## What the exercise asks
Copy out each line of the entries where the word "much" is present.

Extracted information: Begin

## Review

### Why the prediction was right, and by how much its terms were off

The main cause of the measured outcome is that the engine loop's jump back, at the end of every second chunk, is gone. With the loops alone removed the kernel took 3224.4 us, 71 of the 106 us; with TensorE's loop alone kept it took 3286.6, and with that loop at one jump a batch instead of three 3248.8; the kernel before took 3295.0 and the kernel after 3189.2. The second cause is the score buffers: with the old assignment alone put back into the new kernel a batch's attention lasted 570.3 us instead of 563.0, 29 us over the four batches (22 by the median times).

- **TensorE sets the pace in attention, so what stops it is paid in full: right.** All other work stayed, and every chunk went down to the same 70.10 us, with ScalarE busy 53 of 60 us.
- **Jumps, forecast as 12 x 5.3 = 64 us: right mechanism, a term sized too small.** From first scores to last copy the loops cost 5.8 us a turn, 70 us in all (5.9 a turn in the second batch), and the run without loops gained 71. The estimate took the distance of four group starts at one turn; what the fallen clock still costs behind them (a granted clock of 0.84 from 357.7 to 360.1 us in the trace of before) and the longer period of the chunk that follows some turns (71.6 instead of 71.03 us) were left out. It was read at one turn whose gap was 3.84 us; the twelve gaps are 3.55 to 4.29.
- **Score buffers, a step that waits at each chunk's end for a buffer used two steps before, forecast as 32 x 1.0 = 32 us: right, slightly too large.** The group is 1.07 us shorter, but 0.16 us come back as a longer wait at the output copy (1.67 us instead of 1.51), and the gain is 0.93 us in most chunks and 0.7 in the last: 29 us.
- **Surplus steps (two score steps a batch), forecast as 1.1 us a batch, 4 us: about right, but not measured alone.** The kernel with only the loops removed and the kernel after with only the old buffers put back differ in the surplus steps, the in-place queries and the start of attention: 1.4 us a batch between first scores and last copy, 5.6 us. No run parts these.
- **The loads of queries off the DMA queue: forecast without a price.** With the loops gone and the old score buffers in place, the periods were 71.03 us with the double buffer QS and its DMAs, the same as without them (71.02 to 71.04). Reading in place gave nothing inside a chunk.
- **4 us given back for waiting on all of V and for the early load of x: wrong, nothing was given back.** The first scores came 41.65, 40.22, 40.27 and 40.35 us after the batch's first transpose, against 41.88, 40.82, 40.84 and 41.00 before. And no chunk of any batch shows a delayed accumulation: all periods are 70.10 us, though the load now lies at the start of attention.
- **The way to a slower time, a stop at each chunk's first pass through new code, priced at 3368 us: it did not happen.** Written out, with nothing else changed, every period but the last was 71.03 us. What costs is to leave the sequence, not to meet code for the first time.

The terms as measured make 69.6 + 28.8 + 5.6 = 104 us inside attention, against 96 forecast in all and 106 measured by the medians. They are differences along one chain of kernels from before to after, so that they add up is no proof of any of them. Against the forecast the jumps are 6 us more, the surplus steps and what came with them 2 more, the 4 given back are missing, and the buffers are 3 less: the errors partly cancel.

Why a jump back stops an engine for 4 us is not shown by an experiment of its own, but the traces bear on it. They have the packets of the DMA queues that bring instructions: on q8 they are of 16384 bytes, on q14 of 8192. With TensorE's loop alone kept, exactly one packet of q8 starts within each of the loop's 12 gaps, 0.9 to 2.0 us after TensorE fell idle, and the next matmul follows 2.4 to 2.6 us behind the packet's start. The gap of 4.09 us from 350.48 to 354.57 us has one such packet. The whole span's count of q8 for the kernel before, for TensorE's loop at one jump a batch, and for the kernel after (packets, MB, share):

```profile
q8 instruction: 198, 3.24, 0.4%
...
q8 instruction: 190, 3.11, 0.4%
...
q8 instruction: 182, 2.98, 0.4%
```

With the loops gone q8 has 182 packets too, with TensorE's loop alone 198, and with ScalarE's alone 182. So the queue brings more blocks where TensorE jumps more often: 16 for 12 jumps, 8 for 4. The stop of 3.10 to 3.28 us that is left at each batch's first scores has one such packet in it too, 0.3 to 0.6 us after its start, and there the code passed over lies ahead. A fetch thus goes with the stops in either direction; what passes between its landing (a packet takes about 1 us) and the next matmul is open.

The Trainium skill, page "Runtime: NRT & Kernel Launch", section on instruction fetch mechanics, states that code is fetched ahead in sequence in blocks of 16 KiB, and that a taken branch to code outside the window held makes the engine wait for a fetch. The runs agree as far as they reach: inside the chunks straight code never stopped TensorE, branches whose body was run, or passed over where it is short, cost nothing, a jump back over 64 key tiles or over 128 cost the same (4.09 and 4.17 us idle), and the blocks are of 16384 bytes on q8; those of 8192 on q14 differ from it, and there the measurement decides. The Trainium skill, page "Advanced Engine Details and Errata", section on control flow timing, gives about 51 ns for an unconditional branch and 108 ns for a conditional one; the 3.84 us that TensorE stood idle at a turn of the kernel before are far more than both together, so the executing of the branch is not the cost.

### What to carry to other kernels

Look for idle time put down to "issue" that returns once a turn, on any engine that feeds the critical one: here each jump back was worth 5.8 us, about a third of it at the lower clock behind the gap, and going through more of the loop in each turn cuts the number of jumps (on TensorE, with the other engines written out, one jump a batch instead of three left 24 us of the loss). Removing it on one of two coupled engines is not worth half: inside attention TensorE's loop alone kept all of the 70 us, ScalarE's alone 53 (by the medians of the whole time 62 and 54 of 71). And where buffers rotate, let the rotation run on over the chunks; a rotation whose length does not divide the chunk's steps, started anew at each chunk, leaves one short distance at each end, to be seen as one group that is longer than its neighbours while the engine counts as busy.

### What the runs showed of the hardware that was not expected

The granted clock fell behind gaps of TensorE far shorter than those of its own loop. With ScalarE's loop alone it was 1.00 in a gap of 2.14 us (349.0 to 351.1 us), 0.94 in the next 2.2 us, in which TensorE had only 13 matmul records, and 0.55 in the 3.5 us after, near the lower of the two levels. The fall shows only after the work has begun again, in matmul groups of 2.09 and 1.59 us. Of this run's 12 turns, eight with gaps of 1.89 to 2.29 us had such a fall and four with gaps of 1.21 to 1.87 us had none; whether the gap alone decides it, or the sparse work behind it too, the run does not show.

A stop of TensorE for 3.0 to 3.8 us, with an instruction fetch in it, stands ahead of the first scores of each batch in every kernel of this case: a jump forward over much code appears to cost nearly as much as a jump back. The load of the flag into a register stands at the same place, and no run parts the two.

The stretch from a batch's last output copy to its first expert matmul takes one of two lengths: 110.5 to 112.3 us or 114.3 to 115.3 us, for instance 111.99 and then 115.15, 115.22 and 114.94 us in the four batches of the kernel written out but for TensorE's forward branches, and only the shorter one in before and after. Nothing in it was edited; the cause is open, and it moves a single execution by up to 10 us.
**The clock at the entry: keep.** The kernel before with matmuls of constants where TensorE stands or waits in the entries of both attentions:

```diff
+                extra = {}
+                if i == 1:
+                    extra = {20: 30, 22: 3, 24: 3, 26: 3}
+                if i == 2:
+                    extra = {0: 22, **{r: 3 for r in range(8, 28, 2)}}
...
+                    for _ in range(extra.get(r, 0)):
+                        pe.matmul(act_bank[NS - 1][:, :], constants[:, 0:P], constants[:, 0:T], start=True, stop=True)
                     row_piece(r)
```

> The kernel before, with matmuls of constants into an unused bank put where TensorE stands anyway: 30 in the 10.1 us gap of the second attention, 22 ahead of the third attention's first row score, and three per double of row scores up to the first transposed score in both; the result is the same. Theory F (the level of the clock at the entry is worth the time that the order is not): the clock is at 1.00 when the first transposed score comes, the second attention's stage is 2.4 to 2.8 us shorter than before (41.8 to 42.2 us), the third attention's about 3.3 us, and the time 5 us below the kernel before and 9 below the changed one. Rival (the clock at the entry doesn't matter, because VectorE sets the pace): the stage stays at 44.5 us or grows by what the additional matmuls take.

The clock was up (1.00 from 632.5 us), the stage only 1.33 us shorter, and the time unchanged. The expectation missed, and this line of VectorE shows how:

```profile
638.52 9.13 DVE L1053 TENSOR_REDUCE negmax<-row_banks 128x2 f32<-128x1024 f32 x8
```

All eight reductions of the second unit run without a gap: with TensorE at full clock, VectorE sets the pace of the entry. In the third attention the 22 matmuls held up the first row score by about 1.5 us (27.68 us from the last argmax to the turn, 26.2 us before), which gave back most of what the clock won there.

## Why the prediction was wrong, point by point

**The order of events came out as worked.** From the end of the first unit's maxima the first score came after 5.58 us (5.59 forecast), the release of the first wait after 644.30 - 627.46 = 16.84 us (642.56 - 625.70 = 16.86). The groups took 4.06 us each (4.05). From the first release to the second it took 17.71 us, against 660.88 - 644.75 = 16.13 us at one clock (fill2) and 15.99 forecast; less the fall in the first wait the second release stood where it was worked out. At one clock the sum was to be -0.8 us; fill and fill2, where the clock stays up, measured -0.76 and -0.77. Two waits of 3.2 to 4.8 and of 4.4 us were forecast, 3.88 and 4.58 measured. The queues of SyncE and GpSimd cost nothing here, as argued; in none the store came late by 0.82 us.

Extracted information: End

## Output below
### Why the prediction was right, and by how much its terms were off
A stop of TensorE for 3.0 to 3.8 us, with an instruction fetch in it, stands ahead of the first scores of each batch in every kernel of this case: a jump forward over much code appears to cost nearly as much as a jump back. The load of the flag into a register stands at the same place, and no run parts the two.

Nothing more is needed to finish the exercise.